# [EXERCISE DESCRIPTION]
Only one span of the listing below should come back. It runs from the line with "eye, sines, tri" through the line with "7. Counts with", and each of its lines must be reproduced exactly.

[DATA TO USE]

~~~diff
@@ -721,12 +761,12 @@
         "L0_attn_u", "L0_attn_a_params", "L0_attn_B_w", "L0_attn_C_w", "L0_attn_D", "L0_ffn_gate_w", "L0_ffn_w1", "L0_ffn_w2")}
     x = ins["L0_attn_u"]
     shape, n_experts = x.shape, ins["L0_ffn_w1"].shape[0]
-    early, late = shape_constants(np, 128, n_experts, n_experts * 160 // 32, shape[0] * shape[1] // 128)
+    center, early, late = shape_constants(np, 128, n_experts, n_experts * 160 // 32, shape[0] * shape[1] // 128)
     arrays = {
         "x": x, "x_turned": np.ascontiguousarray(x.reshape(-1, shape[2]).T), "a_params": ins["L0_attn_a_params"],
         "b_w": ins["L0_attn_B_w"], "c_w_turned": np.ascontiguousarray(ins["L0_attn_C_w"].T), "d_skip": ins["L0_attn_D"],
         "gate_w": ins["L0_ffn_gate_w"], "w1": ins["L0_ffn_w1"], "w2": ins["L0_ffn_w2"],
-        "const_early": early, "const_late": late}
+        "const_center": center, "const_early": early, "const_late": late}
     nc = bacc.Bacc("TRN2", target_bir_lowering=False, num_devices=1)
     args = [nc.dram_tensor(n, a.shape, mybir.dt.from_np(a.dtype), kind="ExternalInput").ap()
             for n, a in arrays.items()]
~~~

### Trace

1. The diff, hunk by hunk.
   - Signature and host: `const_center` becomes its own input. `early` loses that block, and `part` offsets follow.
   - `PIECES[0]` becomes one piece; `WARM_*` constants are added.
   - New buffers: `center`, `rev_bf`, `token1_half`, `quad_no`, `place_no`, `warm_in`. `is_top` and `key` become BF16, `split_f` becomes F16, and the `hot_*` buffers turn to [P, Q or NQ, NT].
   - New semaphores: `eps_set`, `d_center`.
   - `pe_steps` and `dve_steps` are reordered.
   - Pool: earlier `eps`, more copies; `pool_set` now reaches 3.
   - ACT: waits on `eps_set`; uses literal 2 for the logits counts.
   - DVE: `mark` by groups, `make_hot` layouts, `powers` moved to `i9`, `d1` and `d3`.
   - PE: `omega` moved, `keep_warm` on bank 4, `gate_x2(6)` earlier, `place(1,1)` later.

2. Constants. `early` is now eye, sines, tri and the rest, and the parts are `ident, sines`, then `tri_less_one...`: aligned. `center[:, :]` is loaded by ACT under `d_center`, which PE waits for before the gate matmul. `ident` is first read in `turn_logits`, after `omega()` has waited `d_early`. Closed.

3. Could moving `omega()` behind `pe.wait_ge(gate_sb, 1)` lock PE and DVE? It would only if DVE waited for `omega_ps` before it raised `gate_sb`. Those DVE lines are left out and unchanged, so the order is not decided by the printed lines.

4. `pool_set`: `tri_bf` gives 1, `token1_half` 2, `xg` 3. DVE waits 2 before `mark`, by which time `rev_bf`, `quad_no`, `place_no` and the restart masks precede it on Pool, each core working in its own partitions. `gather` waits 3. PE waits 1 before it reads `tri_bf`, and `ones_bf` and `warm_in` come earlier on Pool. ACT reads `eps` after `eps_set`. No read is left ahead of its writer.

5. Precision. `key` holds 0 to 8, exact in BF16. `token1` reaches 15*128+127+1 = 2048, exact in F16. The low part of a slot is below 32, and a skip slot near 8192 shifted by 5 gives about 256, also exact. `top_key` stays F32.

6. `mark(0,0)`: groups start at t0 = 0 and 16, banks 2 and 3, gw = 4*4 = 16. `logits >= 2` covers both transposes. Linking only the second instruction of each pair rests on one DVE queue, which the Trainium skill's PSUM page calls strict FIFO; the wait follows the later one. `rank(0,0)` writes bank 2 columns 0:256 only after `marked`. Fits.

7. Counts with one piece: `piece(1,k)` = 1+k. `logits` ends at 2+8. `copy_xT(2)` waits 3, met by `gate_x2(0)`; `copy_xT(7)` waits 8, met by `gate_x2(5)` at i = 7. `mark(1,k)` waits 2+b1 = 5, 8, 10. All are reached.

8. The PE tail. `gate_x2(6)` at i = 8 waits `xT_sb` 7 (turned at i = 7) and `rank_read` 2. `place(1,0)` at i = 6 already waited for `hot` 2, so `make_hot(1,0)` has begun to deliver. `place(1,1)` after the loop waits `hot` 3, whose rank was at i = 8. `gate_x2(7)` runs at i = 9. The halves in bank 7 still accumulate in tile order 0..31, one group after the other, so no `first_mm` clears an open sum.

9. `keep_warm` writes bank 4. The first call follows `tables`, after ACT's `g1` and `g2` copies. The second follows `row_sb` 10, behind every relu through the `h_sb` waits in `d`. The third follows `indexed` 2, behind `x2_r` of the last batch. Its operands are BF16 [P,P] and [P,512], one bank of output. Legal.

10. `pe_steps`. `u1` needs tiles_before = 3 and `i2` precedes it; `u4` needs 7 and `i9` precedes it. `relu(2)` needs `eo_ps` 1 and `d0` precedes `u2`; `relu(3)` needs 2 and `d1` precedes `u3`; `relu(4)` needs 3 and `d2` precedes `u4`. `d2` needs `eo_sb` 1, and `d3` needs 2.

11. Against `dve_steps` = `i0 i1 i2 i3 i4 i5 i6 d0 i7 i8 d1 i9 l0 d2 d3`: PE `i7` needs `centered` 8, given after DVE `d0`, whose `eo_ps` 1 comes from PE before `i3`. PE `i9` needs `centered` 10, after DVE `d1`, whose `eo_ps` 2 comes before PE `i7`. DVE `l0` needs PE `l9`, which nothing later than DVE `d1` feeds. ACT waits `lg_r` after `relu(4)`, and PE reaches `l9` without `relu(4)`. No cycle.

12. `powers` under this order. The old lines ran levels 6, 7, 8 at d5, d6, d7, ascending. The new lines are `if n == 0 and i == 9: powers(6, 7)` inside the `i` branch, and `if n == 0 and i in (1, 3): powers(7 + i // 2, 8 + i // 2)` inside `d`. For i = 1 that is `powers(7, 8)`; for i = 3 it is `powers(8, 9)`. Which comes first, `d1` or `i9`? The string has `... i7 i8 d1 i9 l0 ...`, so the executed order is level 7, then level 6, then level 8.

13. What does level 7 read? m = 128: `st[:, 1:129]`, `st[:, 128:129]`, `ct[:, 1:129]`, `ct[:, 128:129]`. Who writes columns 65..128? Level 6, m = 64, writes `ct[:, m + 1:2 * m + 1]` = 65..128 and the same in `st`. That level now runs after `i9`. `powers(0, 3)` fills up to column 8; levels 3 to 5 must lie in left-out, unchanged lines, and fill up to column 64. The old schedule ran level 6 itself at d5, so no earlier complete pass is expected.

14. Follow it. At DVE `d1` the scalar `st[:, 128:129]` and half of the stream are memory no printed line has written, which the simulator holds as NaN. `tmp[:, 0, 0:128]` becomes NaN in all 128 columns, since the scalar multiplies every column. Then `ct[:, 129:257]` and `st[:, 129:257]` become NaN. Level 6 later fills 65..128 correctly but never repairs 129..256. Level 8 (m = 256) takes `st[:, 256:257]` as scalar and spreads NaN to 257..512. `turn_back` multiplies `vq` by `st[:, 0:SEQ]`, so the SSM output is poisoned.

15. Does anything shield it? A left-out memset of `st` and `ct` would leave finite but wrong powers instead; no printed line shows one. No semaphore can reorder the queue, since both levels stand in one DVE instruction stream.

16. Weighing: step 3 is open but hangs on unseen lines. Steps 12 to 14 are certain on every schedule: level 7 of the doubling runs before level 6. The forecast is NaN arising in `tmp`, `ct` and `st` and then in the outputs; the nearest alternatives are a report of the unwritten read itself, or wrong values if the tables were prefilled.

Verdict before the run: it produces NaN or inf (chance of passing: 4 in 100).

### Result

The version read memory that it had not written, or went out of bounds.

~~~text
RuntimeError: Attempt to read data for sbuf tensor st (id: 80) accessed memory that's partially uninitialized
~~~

[/DATA TO USE]

# [ANSWER TO THIS EXERCISE]
2. Constants. `early` is now eye, sines, tri and the rest, and the parts are `ident, sines`, then `tri_less_one...`: aligned. `center[:, :]` is loaded by ACT under `d_center`, which PE waits for before the gate matmul. `ident` is first read in `turn_logits`, after `omega()` has waited `d_early`. Closed.

3. Could moving `omega()` behind `pe.wait_ge(gate_sb, 1)` lock PE and DVE? It would only if DVE waited for `omega_ps` before it raised `gate_sb`. Those DVE lines are left out and unchanged, so the order is not decided by the printed lines.

4. `pool_set`: `tri_bf` gives 1, `token1_half` 2, `xg` 3. DVE waits 2 before `mark`, by which time `rev_bf`, `quad_no`, `place_no` and the restart masks precede it on Pool, each core working in its own partitions. `gather` waits 3. PE waits 1 before it reads `tri_bf`, and `ones_bf` and `warm_in` come earlier on Pool. ACT reads `eps` after `eps_set`. No read is left ahead of its writer.

5. Precision. `key` holds 0 to 8, exact in BF16. `token1` reaches 15*128+127+1 = 2048, exact in F16. The low part of a slot is below 32, and a skip slot near 8192 shifted by 5 gives about 256, also exact. `top_key` stays F32.

6. `mark(0,0)`: groups start at t0 = 0 and 16, banks 2 and 3, gw = 4*4 = 16. `logits >= 2` covers both transposes. Linking only the second instruction of each pair rests on one DVE queue, which the Trainium skill's PSUM page calls strict FIFO; the wait follows the later one. `rank(0,0)` writes bank 2 columns 0:256 only after `marked`. Fits.

7. Counts with one piece: `piece(1,k)` = 1+k. `logits` ends at 2+8. `copy_xT(2)` waits 3, met by `gate_x2(0)`; `copy_xT(7)` waits 8, met by `gate_x2(5)` at i = 7. `mark(1,k)` waits 2+b1 = 5, 8, 10. All are reached.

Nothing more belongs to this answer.